The manager of one security company, who requested anonymity, said there are several areas in which other countries could benefit from Israel’s products and expertise. But he warns that directors of Israeli companies should not think they are the only ones who can supply adequate security products to the rest of the world.

“There are certain items [for which] Israel can find a niche, but there are many instances where similar items available in America are better,” he said. For example, Israel is not as experienced at producing electro and magnetic sensors, and fences and closed-circuit TV systems are also cheaper in the United States.

According to this manager, who has a rich resume in representing Israeli security industries, Israel is competitive in the fields of ground radar, night vision and night cameras, and night-vision products.

He also believes that the country’s rich experience in training security guards and anti-terror combatants is certainly an area where foreigners look up to Israel.

“We can think in the mind of the terrorists, and in this matter our experience is very important,” said the manager, a former air marshal for El Al. “Foreign bodyguards don’t learn how to deal with bombs. It isn’t like McGyver [the American TV hero] trying to remember if it is the blue or the green wire to cut. Here our training for bodyguards includes learning how to really deal with bombs.”
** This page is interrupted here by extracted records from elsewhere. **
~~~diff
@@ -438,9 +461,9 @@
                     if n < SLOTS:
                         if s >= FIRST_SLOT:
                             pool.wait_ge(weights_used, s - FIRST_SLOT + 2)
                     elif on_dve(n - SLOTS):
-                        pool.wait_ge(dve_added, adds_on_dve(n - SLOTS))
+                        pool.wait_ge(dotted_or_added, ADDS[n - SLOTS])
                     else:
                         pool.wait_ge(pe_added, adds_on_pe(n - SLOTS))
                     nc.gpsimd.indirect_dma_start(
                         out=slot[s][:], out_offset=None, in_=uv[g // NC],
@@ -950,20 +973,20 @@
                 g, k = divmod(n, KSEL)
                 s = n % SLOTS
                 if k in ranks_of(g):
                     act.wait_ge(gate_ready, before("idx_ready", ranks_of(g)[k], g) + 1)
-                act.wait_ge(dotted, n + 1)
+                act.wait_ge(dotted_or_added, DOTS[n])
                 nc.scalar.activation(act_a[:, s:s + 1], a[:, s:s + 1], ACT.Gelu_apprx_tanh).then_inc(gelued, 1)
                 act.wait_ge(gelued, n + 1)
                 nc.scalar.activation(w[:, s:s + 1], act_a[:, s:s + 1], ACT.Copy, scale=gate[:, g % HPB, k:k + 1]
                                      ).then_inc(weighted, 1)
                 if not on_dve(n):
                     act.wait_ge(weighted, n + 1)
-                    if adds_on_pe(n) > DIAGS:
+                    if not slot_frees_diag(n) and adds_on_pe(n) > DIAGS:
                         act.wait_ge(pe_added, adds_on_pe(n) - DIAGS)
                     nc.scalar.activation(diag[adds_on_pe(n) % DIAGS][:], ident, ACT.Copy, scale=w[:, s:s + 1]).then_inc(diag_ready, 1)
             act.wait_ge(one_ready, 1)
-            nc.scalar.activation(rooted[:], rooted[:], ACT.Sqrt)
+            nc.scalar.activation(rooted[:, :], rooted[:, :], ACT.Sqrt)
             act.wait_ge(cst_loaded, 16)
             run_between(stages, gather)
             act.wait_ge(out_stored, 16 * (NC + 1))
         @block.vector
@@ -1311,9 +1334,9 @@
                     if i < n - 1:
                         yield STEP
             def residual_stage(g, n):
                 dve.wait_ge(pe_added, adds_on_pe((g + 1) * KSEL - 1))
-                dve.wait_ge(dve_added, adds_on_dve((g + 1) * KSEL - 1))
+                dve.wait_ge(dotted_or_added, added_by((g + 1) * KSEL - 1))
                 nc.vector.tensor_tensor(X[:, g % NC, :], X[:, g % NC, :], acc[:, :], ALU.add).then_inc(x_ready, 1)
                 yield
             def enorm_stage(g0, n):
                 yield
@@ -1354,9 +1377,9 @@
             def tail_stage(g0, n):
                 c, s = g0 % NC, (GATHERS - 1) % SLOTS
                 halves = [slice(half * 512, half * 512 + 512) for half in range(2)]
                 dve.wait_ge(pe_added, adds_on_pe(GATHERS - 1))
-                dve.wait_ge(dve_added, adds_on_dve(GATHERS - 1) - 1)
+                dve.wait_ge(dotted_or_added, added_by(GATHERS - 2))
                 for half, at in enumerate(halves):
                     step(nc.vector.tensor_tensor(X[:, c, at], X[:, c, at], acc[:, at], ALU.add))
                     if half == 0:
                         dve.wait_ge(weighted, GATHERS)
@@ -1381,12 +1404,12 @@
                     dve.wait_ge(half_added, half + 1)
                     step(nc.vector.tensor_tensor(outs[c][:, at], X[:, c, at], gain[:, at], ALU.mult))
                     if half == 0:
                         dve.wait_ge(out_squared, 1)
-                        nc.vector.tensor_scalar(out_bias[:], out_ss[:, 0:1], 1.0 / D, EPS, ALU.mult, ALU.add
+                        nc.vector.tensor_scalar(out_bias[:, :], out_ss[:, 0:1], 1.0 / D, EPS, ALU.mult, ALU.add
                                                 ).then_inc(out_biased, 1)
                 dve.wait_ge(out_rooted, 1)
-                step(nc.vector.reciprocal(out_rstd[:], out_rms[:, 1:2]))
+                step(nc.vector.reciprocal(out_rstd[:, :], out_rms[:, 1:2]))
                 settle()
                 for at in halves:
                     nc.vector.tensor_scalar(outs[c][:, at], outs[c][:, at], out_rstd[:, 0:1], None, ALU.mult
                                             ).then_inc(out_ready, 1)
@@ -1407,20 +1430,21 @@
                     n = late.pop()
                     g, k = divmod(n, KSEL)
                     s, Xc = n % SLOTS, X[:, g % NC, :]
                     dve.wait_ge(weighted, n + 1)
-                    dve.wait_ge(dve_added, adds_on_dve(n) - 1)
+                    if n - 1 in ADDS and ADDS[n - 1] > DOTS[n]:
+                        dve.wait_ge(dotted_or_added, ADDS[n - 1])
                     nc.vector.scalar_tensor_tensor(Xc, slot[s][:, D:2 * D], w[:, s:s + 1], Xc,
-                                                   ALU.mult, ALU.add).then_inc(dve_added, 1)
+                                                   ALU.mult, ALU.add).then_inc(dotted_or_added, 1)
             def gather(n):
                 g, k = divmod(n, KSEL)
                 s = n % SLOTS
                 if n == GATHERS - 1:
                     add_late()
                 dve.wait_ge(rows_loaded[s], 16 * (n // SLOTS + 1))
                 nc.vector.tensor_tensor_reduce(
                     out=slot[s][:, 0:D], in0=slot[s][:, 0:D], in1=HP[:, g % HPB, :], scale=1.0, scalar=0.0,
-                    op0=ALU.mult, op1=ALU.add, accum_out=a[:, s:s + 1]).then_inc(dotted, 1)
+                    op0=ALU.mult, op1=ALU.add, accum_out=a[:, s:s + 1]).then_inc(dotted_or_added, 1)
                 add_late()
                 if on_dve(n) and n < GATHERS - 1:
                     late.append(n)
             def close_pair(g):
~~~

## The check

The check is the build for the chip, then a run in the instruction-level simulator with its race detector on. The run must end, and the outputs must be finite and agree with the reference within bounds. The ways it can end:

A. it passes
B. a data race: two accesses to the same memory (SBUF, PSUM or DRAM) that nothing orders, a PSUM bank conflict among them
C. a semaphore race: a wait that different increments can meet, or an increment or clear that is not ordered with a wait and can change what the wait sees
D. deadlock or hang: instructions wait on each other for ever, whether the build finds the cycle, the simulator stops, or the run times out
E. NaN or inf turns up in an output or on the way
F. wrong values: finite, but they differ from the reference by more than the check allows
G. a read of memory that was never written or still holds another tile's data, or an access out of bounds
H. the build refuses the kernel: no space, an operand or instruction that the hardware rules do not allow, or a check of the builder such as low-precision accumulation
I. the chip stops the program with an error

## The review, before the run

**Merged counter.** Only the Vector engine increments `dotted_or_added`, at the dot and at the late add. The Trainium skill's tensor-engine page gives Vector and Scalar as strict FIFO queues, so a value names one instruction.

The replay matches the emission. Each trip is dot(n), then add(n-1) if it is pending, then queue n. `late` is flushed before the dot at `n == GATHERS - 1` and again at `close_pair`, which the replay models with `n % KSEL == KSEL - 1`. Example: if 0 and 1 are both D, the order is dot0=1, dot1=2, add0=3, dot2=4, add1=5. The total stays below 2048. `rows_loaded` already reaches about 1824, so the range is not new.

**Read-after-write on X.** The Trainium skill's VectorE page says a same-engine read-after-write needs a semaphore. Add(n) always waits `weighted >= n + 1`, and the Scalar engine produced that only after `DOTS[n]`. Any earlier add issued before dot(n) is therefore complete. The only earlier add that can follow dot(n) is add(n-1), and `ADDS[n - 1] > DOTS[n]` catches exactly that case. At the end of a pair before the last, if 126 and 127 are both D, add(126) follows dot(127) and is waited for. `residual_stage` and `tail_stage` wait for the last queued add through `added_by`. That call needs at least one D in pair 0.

Still, some in the security profession here fear that any hysteria-sparked potential profits may wane once Osama bin Laden and al-Qaida is eliminated. So Israeli businesses are looking ahead to see how they can find their place in the post-Sept. 11 security business world.

Bill Hutman, head of Armor Group’s Middle East division based in Nicosia, Cyprus, said all indications show that security awareness will not drop over time – quite the contrary.

“The security world will never be the same,” said Hutman, whose company provides solutions for global security risks and business intelligence. “Prior to Sept. 11, the issue of security for many companies was not a priority. Now most international companies are making it a higher priority, even those who deal solely in Europe or the United States.